▶ **ASSIGNED TASK**
The word "changed" may appear in some lines of the data; copy every such line.

--- RECORDS PROVIDED ---

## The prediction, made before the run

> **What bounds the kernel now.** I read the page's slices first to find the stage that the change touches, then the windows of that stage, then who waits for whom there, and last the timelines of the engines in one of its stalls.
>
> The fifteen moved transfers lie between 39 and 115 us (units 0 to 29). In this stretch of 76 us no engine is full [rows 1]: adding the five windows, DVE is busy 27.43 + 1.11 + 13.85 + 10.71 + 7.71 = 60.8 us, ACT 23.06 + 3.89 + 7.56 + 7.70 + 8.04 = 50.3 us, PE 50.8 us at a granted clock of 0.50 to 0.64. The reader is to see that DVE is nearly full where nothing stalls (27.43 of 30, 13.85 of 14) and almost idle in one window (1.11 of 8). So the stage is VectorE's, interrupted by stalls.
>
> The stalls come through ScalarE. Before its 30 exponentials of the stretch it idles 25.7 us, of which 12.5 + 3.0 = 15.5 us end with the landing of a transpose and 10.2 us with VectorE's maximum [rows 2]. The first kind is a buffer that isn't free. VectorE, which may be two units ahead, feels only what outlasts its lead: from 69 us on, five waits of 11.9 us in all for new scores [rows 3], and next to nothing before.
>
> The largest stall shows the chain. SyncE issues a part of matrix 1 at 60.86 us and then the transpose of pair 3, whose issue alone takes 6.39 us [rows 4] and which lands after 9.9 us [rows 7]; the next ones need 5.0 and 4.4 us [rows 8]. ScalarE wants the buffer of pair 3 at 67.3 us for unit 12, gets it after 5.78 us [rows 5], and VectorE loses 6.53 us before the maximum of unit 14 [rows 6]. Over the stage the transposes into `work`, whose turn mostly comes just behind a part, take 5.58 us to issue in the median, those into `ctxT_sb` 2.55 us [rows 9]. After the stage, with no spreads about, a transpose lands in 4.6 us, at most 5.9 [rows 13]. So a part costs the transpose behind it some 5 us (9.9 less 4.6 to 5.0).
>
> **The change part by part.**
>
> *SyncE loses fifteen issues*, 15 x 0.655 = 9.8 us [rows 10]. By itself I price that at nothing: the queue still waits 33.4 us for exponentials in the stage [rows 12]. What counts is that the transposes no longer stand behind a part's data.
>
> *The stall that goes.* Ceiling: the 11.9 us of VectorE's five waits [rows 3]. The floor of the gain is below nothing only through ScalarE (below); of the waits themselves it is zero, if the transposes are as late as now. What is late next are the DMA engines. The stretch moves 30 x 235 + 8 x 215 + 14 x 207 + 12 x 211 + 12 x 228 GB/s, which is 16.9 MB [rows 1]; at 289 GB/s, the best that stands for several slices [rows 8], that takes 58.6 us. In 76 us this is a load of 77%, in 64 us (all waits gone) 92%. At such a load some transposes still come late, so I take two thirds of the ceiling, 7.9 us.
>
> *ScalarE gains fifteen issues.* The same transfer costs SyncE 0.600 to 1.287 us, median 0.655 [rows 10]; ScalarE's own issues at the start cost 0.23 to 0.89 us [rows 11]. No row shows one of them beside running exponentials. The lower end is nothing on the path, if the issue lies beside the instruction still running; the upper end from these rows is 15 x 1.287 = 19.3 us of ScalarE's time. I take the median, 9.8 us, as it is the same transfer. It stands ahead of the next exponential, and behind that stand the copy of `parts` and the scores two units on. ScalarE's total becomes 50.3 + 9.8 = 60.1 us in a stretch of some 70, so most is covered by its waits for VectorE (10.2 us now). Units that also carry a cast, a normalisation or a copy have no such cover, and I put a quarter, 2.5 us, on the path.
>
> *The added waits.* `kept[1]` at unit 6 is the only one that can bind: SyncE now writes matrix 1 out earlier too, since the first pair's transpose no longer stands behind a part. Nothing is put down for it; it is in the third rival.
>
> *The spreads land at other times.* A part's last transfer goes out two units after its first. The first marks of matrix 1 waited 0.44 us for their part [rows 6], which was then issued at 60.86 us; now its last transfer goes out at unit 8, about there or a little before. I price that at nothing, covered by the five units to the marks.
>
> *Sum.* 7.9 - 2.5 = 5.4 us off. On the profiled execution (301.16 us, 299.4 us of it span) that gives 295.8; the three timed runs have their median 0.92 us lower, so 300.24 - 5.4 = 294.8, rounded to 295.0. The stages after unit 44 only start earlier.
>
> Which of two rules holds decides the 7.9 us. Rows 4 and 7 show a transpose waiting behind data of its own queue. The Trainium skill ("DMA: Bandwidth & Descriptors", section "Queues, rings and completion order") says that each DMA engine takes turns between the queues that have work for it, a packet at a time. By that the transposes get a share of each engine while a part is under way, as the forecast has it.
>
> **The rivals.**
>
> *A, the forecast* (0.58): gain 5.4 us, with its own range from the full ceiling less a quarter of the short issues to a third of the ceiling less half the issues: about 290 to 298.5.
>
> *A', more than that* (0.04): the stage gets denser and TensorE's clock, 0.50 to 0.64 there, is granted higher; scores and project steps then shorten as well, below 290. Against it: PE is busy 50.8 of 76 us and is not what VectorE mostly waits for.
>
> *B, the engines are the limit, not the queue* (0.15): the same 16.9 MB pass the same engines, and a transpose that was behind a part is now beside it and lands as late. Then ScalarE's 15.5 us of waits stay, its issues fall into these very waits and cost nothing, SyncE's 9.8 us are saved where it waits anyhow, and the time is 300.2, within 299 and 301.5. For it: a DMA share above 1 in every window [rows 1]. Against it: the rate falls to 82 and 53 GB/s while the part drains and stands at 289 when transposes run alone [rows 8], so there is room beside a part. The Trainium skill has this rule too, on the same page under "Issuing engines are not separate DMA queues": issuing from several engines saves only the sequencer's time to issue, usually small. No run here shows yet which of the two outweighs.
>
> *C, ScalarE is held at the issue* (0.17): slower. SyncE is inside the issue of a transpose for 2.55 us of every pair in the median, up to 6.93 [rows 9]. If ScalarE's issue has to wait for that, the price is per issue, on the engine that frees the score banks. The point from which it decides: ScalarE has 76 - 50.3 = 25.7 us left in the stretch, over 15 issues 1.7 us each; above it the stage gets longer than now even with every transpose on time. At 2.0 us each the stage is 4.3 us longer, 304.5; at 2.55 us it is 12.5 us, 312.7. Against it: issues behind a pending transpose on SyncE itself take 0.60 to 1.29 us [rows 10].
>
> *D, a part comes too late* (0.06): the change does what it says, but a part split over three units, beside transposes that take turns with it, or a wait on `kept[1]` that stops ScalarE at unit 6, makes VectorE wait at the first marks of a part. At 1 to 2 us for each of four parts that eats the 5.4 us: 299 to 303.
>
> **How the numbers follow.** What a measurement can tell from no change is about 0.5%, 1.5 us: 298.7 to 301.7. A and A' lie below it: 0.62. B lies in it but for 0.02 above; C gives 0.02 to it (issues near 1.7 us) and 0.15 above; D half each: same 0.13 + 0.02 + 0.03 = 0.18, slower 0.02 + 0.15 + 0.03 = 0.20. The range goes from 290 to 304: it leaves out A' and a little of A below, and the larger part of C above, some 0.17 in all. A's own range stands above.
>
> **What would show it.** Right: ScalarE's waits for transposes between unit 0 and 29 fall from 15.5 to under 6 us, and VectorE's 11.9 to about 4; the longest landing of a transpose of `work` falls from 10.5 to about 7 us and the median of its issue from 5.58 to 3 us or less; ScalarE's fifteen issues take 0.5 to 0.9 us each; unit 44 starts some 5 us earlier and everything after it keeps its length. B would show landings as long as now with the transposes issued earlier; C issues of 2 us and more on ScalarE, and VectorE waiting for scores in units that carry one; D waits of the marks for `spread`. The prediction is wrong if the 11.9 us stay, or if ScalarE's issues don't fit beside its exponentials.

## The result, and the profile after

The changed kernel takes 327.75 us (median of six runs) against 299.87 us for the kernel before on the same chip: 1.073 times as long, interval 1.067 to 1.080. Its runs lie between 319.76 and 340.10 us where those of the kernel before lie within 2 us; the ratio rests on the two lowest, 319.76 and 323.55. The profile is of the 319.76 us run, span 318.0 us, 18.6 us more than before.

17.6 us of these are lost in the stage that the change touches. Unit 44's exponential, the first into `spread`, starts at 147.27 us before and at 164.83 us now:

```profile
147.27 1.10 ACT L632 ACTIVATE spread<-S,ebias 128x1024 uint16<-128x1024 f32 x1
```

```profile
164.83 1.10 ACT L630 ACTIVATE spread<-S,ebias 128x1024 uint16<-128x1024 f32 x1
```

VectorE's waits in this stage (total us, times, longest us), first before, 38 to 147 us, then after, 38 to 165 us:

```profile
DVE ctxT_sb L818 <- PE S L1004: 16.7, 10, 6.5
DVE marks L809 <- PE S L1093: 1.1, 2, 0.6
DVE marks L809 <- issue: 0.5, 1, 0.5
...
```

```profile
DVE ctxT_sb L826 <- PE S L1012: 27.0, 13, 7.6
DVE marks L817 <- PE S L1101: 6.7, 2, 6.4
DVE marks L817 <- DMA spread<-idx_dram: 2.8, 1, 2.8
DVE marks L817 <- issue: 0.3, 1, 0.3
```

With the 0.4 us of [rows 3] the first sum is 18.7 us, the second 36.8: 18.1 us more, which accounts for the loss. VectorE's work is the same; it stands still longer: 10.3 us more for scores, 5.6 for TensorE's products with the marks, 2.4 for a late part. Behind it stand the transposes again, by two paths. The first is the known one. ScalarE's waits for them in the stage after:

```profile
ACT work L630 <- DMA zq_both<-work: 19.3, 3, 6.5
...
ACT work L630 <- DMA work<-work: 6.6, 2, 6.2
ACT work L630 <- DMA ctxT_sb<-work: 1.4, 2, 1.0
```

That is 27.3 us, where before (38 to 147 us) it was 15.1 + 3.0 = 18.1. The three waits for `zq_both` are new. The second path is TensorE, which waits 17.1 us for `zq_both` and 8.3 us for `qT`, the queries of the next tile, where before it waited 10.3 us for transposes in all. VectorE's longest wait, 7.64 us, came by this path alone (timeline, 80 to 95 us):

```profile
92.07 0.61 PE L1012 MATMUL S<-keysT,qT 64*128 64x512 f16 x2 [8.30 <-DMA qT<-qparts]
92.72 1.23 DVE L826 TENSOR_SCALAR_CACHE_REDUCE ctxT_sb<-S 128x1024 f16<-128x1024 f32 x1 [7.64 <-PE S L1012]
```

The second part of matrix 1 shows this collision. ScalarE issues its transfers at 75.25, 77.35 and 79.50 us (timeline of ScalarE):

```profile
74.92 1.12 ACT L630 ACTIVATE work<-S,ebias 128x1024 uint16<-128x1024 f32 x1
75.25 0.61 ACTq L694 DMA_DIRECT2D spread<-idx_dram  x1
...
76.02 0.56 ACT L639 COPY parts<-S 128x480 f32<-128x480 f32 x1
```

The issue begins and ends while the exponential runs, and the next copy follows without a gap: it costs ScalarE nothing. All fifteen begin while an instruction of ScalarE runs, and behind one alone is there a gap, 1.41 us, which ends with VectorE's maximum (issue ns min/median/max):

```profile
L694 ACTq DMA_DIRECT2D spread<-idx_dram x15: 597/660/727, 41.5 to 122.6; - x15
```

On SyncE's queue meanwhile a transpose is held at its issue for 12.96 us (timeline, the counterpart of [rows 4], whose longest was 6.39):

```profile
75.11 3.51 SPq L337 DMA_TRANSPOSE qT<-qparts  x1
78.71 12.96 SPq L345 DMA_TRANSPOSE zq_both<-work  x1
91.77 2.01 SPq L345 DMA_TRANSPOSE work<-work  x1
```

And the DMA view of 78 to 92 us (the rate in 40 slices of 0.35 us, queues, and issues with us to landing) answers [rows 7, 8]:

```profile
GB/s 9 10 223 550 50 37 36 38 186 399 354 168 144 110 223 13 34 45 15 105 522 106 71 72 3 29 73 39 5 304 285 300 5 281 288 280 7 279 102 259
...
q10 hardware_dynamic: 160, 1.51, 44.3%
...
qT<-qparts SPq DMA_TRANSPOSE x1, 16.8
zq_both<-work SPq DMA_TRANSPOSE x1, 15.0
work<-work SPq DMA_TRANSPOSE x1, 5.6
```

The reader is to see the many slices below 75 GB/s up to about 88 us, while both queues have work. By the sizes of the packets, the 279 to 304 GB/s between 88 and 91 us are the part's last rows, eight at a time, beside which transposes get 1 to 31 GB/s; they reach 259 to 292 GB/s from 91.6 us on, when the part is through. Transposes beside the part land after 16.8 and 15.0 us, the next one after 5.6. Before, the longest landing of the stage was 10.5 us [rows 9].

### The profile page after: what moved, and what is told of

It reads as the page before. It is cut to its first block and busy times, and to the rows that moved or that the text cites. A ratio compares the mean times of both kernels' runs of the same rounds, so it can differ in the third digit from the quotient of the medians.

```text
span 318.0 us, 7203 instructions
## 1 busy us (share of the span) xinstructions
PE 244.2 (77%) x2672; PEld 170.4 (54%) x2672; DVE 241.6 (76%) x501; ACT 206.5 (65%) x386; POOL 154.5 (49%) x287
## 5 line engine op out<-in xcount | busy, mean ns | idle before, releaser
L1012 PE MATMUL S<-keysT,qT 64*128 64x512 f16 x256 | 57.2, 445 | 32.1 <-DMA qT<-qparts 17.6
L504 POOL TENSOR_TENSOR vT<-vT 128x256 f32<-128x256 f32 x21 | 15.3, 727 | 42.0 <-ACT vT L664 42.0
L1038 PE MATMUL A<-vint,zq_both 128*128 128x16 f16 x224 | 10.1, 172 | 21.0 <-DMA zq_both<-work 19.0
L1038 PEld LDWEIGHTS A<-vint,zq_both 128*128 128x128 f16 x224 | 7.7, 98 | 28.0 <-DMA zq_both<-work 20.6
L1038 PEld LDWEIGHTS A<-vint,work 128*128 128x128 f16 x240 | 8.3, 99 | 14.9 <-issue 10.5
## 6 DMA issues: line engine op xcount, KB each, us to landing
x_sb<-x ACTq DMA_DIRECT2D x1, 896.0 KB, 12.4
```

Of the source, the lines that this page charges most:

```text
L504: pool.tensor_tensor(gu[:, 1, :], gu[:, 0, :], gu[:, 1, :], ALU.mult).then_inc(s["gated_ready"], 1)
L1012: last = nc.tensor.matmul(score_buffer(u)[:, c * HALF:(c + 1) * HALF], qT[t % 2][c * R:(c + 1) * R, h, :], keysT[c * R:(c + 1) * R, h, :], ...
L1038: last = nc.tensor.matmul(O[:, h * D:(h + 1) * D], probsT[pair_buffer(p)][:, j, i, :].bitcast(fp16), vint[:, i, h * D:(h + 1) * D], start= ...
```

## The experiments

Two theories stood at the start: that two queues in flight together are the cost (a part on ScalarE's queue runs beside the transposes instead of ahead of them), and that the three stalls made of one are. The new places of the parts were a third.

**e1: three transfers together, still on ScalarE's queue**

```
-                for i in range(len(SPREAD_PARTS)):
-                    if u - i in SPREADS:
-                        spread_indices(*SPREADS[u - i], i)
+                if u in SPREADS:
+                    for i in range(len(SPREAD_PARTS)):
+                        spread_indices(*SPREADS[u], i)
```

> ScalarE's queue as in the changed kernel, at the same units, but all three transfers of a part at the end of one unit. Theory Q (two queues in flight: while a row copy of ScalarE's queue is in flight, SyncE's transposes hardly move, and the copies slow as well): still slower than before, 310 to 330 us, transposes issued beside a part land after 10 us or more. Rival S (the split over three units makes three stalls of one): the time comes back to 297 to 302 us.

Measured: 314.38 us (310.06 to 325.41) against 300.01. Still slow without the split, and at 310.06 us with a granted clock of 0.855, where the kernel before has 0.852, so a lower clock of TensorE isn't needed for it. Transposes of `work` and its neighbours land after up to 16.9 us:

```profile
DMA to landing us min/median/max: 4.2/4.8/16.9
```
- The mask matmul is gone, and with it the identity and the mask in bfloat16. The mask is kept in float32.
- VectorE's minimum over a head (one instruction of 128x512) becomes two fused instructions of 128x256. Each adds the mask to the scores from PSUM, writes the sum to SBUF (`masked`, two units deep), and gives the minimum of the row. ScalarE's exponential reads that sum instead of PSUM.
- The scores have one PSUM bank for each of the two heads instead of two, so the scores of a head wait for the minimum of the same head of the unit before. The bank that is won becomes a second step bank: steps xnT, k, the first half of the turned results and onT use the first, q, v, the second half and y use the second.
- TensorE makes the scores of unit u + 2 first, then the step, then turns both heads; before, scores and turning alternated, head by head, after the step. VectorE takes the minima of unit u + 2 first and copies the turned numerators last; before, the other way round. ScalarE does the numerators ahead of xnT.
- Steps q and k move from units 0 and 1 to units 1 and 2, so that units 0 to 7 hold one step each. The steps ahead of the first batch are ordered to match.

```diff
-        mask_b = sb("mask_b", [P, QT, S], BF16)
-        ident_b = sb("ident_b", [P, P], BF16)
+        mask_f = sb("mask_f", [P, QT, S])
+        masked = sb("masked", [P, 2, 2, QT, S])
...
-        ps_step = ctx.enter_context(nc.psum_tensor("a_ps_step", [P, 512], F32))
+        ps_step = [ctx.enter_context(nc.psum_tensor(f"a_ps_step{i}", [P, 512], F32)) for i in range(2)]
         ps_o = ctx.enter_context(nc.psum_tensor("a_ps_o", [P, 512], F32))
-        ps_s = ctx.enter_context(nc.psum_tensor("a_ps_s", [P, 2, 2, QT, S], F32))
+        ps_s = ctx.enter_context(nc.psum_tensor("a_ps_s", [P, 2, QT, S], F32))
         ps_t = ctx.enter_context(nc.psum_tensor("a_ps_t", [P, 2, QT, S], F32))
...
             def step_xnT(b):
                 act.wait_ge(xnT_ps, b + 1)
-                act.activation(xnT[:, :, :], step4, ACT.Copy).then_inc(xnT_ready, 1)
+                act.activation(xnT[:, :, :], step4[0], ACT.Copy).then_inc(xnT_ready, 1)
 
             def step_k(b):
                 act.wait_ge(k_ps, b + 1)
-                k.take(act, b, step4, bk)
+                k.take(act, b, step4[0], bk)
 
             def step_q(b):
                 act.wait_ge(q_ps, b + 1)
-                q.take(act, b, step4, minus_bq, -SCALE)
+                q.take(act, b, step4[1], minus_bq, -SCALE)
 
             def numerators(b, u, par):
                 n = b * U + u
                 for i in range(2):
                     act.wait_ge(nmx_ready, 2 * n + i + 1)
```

---

▶ **ANSWER**
The changed kernel takes 327.75 us (median of six runs) against 299.87 us for the kernel before on the same chip: 1.073 times as long, interval 1.067 to 1.080. Its runs lie between 319.76 and 340.10 us where those of the kernel before lie within 2 us; the ratio rests on the two lowest, 319.76 and 323.55. The profile is of the 319.76 us run, span 318.0 us, 18.6 us more than before.
> ScalarE's queue as in the changed kernel, at the same units, but all three transfers of a part at the end of one unit. Theory Q (two queues in flight: while a row copy of ScalarE's queue is in flight, SyncE's transposes hardly move, and the copies slow as well): still slower than before, 310 to 330 us, transposes issued beside a part land after 10 us or more. Rival S (the split over three units makes three stalls of one): the time comes back to 297 to 302 us.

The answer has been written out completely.